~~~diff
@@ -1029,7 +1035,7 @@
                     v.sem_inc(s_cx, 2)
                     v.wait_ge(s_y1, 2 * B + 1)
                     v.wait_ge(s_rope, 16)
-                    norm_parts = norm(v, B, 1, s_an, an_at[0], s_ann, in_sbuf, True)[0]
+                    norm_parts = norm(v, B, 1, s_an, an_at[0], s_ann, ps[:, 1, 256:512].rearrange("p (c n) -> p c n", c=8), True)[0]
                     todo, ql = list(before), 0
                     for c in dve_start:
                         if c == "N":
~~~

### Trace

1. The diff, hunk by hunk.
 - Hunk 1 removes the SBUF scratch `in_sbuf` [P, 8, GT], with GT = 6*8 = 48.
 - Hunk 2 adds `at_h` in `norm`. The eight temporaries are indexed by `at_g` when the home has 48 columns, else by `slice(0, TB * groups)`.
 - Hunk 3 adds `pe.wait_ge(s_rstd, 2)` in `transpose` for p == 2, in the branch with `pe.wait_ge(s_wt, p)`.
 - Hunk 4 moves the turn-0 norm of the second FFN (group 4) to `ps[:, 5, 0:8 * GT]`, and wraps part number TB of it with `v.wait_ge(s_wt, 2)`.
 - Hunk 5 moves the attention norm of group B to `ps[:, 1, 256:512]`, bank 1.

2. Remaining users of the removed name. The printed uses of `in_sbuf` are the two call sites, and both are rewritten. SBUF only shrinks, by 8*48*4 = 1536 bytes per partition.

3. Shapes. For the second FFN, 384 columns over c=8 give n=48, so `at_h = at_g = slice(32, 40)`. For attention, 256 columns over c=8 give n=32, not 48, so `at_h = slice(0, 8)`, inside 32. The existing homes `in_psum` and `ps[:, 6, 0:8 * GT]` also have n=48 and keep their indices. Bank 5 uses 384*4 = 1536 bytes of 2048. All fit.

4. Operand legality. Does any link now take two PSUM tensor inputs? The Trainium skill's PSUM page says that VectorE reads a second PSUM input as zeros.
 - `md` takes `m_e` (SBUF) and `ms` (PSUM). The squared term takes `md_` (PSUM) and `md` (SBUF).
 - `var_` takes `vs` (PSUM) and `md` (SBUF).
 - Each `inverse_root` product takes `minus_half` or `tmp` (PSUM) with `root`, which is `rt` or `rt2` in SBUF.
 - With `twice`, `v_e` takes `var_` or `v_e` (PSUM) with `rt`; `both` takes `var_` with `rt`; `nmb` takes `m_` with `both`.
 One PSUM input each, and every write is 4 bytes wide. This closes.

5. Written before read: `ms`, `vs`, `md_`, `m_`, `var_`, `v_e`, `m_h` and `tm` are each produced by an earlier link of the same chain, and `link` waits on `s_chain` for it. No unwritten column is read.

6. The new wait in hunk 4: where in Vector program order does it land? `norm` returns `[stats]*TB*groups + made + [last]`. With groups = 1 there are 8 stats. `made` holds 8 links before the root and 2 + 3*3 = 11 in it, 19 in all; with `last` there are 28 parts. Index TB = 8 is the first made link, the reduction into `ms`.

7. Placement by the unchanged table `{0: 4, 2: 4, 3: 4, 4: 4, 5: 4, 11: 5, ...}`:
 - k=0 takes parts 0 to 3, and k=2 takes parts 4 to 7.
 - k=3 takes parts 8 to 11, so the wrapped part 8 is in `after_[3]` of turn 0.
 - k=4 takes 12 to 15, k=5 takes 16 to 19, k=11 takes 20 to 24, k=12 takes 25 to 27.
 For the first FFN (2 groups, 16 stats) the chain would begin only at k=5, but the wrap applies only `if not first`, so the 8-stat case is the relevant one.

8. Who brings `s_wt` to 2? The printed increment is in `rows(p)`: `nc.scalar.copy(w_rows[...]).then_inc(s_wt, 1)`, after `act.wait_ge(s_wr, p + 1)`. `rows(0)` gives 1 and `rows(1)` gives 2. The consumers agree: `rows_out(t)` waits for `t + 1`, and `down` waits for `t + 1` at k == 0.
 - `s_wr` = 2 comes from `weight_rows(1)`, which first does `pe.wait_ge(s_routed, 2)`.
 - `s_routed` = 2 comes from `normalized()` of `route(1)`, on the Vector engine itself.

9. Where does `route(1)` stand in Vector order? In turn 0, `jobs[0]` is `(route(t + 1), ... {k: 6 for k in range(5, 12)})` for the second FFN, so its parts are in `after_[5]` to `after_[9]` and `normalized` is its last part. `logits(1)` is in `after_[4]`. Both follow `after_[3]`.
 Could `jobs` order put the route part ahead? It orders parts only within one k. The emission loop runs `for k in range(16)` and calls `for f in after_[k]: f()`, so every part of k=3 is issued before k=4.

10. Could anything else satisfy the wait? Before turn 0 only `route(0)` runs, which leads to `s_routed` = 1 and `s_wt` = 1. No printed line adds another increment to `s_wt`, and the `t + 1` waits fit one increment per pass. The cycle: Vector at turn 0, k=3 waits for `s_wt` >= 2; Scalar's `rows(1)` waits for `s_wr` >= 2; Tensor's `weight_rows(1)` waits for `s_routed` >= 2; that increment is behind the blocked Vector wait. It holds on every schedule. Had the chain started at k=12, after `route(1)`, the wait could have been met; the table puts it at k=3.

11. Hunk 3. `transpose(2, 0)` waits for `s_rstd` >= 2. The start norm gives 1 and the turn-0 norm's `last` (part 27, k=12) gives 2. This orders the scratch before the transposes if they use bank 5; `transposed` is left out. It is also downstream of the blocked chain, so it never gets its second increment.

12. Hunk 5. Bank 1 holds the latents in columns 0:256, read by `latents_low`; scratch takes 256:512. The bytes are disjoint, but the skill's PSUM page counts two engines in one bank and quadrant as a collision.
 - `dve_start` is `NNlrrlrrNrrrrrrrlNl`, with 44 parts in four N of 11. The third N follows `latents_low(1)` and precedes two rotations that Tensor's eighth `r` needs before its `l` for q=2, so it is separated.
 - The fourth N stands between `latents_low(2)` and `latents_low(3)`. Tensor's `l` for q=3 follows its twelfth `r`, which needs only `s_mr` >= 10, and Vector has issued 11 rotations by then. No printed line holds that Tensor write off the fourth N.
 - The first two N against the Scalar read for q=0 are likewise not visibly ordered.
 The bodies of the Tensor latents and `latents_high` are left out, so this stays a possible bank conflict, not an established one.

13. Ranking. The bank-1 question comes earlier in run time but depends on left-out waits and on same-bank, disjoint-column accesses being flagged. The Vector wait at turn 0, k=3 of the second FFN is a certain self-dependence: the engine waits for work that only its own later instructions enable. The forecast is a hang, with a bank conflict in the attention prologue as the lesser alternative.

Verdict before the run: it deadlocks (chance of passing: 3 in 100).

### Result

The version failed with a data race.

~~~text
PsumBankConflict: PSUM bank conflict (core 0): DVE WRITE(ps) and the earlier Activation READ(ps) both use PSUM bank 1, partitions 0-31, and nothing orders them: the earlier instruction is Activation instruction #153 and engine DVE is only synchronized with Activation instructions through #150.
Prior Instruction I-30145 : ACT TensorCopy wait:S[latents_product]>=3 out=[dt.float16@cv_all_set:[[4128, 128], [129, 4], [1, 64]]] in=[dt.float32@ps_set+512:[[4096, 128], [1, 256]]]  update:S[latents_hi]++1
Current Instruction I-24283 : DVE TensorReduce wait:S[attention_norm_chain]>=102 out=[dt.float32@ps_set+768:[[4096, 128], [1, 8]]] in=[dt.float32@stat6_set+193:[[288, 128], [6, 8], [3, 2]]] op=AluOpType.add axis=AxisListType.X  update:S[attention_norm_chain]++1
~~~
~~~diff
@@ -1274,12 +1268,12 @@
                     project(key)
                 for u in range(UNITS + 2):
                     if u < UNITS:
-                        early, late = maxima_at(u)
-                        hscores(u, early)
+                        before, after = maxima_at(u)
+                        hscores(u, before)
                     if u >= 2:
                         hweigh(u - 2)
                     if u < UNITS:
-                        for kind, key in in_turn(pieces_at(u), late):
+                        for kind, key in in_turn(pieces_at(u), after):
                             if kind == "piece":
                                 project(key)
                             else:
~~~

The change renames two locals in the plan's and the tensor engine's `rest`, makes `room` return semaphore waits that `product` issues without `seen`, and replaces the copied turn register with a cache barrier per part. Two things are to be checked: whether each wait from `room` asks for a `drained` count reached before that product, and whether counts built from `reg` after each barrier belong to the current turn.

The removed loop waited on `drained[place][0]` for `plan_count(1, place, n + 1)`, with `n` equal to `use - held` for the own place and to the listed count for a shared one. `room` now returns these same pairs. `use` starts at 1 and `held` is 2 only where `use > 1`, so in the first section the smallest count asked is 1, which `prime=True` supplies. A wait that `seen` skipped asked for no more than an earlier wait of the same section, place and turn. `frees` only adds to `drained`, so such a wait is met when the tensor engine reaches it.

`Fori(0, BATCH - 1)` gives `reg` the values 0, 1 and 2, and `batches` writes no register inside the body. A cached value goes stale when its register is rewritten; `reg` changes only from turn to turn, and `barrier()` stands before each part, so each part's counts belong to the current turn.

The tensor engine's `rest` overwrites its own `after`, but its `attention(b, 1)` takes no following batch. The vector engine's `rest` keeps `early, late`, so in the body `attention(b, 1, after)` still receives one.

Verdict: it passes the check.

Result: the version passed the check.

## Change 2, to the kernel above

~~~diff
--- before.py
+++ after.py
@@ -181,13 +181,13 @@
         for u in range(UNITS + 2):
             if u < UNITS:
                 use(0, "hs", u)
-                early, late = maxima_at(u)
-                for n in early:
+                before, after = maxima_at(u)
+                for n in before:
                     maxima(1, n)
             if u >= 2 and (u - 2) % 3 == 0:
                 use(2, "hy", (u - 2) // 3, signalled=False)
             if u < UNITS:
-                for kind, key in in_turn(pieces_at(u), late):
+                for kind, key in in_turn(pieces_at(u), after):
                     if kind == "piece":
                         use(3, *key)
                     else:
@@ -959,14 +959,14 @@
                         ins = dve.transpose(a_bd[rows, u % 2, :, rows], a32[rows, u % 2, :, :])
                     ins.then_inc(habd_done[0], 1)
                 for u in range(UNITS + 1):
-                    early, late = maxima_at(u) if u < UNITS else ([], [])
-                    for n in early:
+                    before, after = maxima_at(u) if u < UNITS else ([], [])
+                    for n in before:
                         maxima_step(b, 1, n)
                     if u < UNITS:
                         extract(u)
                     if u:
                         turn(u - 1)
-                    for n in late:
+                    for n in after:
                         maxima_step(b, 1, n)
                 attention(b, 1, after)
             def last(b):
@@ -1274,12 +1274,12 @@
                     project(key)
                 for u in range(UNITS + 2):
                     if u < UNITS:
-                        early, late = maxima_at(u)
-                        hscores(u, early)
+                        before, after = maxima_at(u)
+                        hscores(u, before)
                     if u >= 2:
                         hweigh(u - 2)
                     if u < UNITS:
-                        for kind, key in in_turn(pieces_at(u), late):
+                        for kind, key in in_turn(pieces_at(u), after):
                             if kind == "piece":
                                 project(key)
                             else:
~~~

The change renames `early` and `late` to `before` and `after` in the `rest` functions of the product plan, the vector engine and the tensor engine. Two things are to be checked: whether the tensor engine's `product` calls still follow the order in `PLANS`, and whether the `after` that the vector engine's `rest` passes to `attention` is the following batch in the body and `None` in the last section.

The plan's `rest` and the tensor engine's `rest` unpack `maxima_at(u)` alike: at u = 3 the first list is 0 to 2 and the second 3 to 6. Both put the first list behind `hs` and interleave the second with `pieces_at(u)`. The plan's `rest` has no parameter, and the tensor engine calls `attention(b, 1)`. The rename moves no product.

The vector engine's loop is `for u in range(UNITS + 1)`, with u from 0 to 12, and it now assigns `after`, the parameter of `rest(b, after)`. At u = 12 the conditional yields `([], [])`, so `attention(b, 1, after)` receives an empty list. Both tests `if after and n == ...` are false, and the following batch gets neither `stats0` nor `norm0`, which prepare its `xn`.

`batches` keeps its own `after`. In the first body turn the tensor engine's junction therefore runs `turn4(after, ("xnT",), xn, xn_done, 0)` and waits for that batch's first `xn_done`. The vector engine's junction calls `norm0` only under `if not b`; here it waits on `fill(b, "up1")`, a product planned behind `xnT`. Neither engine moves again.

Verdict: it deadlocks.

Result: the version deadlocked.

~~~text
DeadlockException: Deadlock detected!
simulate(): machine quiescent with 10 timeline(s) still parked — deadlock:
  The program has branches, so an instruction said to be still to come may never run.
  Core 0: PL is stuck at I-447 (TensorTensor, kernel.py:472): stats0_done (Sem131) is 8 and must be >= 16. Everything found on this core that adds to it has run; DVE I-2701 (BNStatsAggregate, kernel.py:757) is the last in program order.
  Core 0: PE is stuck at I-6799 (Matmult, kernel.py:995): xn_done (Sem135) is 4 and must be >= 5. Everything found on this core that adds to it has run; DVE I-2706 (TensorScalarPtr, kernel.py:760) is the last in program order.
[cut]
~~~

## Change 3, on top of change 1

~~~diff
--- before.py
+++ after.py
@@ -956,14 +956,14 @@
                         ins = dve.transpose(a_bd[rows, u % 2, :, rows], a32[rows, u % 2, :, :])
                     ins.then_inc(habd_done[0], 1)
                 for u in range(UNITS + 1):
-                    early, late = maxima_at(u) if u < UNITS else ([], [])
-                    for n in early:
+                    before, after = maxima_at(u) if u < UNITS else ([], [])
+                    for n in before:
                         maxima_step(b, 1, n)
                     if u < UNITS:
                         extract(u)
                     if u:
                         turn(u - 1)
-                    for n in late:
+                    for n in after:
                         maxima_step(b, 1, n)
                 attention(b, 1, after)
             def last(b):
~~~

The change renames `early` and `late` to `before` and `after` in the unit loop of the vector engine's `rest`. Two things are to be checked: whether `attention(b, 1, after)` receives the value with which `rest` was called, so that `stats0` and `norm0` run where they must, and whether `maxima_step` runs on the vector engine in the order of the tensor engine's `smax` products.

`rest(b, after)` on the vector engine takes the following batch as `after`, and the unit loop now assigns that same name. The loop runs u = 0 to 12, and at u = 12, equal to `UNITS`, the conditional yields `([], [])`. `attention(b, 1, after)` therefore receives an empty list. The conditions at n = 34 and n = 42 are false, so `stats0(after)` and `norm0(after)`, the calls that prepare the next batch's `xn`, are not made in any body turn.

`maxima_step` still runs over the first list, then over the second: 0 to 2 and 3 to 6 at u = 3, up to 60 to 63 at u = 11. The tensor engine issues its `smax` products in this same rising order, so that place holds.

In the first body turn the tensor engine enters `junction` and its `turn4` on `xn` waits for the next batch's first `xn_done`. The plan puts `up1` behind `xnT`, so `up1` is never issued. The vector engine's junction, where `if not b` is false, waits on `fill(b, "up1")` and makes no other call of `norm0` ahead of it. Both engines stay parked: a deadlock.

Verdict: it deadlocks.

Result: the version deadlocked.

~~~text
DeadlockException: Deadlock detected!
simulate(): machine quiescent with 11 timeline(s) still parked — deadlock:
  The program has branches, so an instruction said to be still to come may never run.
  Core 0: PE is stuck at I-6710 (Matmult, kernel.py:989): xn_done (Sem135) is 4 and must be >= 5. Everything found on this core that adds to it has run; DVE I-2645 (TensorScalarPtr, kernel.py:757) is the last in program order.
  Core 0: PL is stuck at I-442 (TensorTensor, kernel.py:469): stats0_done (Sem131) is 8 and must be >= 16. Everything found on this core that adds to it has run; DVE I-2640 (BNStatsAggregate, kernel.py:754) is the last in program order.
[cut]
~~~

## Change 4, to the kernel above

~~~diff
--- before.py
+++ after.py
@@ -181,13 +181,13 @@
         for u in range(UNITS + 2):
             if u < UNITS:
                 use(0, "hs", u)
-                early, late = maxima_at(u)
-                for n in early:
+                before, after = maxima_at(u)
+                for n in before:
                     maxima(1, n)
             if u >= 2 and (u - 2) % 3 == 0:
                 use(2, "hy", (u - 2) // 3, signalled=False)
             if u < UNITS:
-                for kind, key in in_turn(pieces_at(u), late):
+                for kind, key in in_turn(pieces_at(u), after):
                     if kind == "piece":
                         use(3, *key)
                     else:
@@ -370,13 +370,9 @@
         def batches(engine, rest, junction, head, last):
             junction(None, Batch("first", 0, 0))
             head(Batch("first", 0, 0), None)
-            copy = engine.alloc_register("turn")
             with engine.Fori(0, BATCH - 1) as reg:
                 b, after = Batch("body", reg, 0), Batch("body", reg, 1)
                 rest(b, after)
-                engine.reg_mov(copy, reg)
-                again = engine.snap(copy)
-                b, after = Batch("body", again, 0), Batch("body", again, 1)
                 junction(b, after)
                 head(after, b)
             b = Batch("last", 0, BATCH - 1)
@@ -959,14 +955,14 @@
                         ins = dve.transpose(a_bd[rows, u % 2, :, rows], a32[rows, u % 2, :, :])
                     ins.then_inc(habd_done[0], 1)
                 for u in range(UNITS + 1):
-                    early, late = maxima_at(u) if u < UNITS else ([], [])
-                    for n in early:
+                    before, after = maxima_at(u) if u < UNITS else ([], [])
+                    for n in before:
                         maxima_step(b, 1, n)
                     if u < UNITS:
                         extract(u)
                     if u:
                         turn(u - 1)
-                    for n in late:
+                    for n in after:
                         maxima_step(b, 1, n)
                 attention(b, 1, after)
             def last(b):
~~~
◇ ◇ ◇ ◇
*YOUR OBJECTIVE:*
Output, from the data above, the lines from the line with "7. Placement by" to the line with "For the first" exactly as they stand, both ends included and nothing else.

*TASK ANSWER:*
7. Placement by the unchanged table `{0: 4, 2: 4, 3: 4, 4: 4, 5: 4, 11: 5, ...}`:
 - k=0 takes parts 0 to 3, and k=2 takes parts 4 to 7.
 - k=3 takes parts 8 to 11, so the wrapped part 8 is in `after_[3]` of turn 0.
 - k=4 takes 12 to 15, k=5 takes 16 to 19, k=11 takes 20 to 24, k=12 takes 25 to 27.
 For the first FFN (2 groups, 16 stats) the chain would begin only at k=5, but the wrap applies only `if not first`, so the 8-stat case is the relevant one.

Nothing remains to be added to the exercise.